From: Kirti Wankhede <kwankhede@nvidia.com>
To: Alex Williamson <alex.williamson@redhat.com>
Cc: Zhengxiao.zx@Alibaba-inc.com, kevin.tian@intel.com,
yi.l.liu@intel.com, cjia@nvidia.com, kvm@vger.kernel.org,
eskultet@redhat.com, ziye.yang@intel.com, qemu-devel@nongnu.org,
cohuck@redhat.com, shuangtai.tst@alibaba-inc.com,
dgilbert@redhat.com, zhi.a.wang@intel.com, mlevitsk@redhat.com,
pasic@linux.ibm.com, aik@ozlabs.ru, eauger@redhat.com,
felipe@nutanix.com, jonathan.davies@nutanix.com,
yan.y.zhao@intel.com, changpeng.liu@intel.com, Ken.Xue@amd.com
Subject: Re: [PATCH v11 Kernel 6/6] vfio: Selective dirty page tracking if IOMMU backed device pins pages
Date: Thu, 9 Jan 2020 02:22:26 +0530 [thread overview]
Message-ID: <17069da7-279b-872f-db15-d9995cf46285@nvidia.com> (raw)
In-Reply-To: <20200107170929.74c9c92e@w520.home>
On 1/8/2020 5:39 AM, Alex Williamson wrote:
> On Wed, 8 Jan 2020 02:15:01 +0530
> Kirti Wankhede <kwankhede@nvidia.com> wrote:
>
>> On 12/18/2019 5:42 AM, Alex Williamson wrote:
>>> On Tue, 17 Dec 2019 22:40:51 +0530
>>> Kirti Wankhede <kwankhede@nvidia.com> wrote:
>>>
>>
>> <snip>
>>
>>>
>>> This will fail when there are devices within the IOMMU group that are
>>> not represented as vfio_devices.

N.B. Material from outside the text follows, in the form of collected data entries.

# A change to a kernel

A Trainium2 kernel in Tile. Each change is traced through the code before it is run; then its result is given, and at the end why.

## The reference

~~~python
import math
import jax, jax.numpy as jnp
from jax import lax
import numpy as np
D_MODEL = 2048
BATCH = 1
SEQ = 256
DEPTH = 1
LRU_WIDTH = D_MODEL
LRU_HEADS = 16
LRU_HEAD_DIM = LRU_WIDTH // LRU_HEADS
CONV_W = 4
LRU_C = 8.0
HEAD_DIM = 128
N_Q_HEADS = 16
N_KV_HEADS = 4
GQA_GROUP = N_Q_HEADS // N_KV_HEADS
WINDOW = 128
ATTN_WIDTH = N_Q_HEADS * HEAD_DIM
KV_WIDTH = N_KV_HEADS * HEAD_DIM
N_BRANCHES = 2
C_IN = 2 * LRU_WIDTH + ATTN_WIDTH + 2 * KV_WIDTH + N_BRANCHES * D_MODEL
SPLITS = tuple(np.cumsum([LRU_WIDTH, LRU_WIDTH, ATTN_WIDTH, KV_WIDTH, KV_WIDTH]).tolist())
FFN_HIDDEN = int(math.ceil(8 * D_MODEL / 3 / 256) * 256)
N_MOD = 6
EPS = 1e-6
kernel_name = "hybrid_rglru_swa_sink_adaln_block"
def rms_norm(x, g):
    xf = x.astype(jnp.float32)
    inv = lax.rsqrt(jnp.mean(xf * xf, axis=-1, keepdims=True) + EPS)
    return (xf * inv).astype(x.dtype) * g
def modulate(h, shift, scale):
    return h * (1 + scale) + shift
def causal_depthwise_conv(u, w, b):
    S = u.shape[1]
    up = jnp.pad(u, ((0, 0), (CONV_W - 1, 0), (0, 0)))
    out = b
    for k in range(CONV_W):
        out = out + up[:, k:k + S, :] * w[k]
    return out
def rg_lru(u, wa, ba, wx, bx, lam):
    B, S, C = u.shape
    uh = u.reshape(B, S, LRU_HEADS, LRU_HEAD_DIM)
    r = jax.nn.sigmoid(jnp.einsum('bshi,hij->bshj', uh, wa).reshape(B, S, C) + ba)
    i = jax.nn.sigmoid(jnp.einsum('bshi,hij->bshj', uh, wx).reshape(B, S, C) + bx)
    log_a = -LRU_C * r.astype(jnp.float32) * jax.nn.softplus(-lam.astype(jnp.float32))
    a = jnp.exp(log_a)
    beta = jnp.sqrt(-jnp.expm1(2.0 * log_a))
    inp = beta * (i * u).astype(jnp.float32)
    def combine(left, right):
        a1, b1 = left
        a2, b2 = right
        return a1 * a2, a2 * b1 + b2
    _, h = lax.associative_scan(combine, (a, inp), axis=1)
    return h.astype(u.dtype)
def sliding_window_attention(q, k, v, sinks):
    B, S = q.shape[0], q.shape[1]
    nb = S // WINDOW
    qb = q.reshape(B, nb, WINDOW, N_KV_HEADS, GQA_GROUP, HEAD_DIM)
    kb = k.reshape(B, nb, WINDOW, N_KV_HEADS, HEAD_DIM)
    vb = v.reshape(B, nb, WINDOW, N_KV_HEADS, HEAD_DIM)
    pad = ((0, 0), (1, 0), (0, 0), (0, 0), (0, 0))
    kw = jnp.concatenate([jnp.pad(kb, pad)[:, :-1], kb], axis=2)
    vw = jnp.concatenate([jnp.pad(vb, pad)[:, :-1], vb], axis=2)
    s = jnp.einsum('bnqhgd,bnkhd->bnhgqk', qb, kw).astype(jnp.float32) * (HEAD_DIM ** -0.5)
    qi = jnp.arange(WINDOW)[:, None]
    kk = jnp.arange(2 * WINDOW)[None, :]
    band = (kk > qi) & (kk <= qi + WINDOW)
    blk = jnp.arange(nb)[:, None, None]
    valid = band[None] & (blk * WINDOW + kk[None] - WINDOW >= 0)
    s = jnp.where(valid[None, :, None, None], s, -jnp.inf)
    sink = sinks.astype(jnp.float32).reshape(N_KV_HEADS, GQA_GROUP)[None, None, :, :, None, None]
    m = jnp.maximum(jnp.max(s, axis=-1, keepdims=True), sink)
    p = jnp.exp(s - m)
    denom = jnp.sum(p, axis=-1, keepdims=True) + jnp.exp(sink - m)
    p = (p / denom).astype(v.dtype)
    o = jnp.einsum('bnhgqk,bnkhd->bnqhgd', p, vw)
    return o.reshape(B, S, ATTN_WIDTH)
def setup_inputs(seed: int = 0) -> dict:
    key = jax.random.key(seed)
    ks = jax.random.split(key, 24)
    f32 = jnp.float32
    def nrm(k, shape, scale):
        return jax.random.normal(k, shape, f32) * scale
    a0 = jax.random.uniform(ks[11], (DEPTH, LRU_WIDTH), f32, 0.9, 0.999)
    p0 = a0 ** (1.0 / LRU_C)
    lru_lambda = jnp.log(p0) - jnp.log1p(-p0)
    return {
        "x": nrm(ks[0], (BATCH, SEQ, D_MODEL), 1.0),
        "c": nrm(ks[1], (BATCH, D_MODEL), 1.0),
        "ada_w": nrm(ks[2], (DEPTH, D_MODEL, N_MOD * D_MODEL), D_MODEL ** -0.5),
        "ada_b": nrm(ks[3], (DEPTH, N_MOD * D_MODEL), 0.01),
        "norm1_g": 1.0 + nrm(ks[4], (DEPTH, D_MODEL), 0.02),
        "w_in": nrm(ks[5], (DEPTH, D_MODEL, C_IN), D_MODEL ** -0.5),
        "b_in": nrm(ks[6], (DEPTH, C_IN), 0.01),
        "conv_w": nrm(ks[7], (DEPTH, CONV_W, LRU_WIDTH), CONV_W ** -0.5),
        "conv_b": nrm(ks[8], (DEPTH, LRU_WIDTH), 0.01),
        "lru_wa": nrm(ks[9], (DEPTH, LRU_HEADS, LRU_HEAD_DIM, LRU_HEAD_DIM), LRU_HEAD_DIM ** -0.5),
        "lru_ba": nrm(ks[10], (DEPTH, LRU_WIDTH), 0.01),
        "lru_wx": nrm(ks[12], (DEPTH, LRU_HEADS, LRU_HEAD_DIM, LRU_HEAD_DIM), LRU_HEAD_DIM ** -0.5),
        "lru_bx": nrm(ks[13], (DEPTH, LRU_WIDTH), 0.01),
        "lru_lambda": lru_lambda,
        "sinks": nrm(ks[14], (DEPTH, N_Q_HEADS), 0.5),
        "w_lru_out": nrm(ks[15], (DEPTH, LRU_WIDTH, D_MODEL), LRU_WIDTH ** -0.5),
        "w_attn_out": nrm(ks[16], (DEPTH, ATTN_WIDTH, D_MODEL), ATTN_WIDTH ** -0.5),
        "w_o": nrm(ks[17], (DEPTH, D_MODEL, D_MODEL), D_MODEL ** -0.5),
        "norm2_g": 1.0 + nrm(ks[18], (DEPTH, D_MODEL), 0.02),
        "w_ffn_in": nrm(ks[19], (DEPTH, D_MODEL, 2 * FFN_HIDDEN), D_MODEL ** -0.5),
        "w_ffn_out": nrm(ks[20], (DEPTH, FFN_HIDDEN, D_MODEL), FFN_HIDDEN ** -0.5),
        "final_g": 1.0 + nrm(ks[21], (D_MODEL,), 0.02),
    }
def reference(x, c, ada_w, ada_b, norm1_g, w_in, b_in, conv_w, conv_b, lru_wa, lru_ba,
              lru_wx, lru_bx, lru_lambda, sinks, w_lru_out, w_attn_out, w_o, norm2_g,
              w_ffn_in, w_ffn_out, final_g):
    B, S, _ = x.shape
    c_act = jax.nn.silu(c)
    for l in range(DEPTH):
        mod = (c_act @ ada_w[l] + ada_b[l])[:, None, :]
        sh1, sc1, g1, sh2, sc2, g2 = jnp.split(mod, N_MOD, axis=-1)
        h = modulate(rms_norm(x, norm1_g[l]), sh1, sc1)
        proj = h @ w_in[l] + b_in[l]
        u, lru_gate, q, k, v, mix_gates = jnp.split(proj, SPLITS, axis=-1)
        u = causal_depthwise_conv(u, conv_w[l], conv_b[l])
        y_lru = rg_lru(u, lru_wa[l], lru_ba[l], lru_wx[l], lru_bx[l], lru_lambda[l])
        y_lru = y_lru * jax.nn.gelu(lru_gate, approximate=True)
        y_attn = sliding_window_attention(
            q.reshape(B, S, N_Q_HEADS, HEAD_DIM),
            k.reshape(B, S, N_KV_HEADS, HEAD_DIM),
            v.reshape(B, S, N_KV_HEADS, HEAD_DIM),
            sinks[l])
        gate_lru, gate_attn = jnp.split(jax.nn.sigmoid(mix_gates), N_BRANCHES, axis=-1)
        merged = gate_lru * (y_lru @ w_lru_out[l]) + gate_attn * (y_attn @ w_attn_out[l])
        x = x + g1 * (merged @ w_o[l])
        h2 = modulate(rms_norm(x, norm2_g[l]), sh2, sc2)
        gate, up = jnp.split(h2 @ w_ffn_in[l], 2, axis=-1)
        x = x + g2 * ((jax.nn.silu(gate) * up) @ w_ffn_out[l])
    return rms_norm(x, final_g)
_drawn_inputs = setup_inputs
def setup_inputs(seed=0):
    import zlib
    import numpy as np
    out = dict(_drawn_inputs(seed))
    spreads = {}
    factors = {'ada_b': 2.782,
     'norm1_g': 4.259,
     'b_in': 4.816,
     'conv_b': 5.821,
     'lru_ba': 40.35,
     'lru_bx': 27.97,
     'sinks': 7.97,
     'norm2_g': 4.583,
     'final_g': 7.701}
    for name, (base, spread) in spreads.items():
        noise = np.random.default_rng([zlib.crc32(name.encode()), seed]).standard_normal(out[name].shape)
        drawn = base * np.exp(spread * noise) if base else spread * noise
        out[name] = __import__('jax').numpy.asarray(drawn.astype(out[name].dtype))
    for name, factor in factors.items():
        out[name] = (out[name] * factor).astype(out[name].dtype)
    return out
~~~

My original suggestion was:
>>>
>>> On Thu, 14 Nov 2019 14:06:25 -0700
>>> Alex Williamson <alex.williamson@redhat.com> wrote:
>>>> I think it does so by pinning pages. Is it acceptable that if the
>>>> vendor driver pins any pages, then from that point forward we consider
>>>> the IOMMU group dirty page scope to be limited to pinned pages? There
>>>> are complications around non-singleton IOMMU groups, but I think we're
>>>> already leaning towards that being a non-worthwhile problem to solve.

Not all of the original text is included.